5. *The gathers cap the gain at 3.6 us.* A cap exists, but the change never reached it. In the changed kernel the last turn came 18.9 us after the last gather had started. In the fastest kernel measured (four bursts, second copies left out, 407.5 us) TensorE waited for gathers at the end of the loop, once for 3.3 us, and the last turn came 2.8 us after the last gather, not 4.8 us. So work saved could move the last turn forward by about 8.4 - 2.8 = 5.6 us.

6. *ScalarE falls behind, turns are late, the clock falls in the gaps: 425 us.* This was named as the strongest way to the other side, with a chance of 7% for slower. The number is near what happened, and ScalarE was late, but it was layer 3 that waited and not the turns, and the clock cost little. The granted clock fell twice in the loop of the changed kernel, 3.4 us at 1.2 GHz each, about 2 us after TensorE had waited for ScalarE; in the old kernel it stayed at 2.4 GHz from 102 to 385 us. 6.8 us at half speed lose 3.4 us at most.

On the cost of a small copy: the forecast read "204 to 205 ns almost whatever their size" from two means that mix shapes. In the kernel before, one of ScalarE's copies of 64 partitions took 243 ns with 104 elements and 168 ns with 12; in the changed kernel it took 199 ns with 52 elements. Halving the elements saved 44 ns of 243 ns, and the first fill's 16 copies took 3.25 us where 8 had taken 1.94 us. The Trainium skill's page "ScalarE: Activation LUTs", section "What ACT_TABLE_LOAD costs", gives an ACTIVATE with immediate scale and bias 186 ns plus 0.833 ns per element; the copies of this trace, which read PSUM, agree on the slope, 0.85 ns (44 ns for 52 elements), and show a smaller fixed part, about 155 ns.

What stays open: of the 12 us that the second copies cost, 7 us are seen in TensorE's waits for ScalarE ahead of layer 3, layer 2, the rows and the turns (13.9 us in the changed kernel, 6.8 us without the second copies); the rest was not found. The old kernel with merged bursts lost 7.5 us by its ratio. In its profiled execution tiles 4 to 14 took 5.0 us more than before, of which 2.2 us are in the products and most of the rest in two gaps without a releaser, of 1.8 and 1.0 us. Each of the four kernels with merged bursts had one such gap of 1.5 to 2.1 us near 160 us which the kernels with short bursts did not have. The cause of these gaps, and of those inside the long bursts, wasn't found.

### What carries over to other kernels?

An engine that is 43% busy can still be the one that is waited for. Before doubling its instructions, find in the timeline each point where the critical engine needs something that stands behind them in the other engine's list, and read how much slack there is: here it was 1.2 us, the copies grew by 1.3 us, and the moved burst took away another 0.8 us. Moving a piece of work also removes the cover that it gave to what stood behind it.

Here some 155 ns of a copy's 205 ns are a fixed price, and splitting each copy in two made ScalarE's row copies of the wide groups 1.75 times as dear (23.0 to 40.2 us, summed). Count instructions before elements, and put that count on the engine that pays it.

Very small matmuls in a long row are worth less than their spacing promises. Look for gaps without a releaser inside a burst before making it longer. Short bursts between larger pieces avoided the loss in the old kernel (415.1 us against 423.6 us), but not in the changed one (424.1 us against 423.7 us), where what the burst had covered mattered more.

EXERCISE DIRECTIONS —
Every line of the material must be duplicated exactly.

REPLY —
5. *The gathers cap the gain at 3.6 us.* A cap exists, but the change never reached it. In the changed kernel the last turn came 18.9 us after the last gather had started. In the fastest kernel measured (four bursts, second copies left out, 407.5 us) TensorE waited for gathers at the end of the loop, once for 3.3 us, and the last turn came 2.8 us after the last gather, not 4.8 us. So work saved could move the last turn forward by about 8.4 - 2.8 = 5.6 us.

6. *ScalarE falls behind, turns are late, the clock falls in the gaps: 425 us.* This was named as the strongest way to the other side, with a chance of 7% for slower. The number is near what happened, and ScalarE was late, but it was layer 3 that waited and not the turns, and the clock cost little. The granted clock fell twice in the loop of the changed kernel, 3.4 us at 1.2 GHz each, about 2 us after TensorE had waited for ScalarE; in the old kernel it stayed at 2.4 GHz from 102 to 385 us. 6.8 us at half speed lose 3.4 us at most.

On the cost of a small copy: the forecast read "204 to 205 ns almost whatever their size" from two means that mix shapes. In the kernel before, one of ScalarE's copies of 64 partitions took 243 ns with 104 elements and 168 ns with 12; in the changed kernel it took 199 ns with 52 elements. Halving the elements saved 44 ns of 243 ns, and the first fill's 16 copies took 3.25 us where 8 had taken 1.94 us. The Trainium skill's page "ScalarE: Activation LUTs", section "What ACT_TABLE_LOAD costs", gives an ACTIVATE with immediate scale and bias 186 ns plus 0.833 ns per element; the copies of this trace, which read PSUM, agree on the slope, 0.85 ns (44 ns for 52 elements), and show a smaller fixed part, about 155 ns.

What stays open: of the 12 us that the second copies cost, 7 us are seen in TensorE's waits for ScalarE ahead of layer 3, layer 2, the rows and the turns (13.9 us in the changed kernel, 6.8 us without the second copies); the rest was not found. The old kernel with merged bursts lost 7.5 us by its ratio. In its profiled execution tiles 4 to 14 took 5.0 us more than before, of which 2.2 us are in the products and most of the rest in two gaps without a releaser, of 1.8 and 1.0 us. Each of the four kernels with merged bursts had one such gap of 1.5 to 2.1 us near 160 us which the kernels with short bursts did not have. The cause of these gaps, and of those inside the long bursts, wasn't found.

### What carries over to other kernels?

An engine that is 43% busy can still be the one that is waited for. Before doubling its instructions, find in the timeline each point where the critical engine needs something that stands behind them in the other engine's list, and read how much slack there is: here it was 1.2 us, the copies grew by 1.3 us, and the moved burst took away another 0.8 us. Moving a piece of work also removes the cover that it gave to what stood behind it.

Here some 155 ns of a copy's 205 ns are a fixed price, and splitting each copy in two made ScalarE's row copies of the wide groups 1.75 times as dear (23.0 to 40.2 us, summed). Count instructions before elements, and put that count on the engine that pays it.

Very small matmuls in a long row are worth less than their spacing promises. Look for gaps without a releaser inside a burst before making it longer. Short bursts between larger pieces avoided the loss in the old kernel (415.1 us against 423.6 us), but not in the changed one (424.1 us against 423.7 us), where what the burst had covered mattered more.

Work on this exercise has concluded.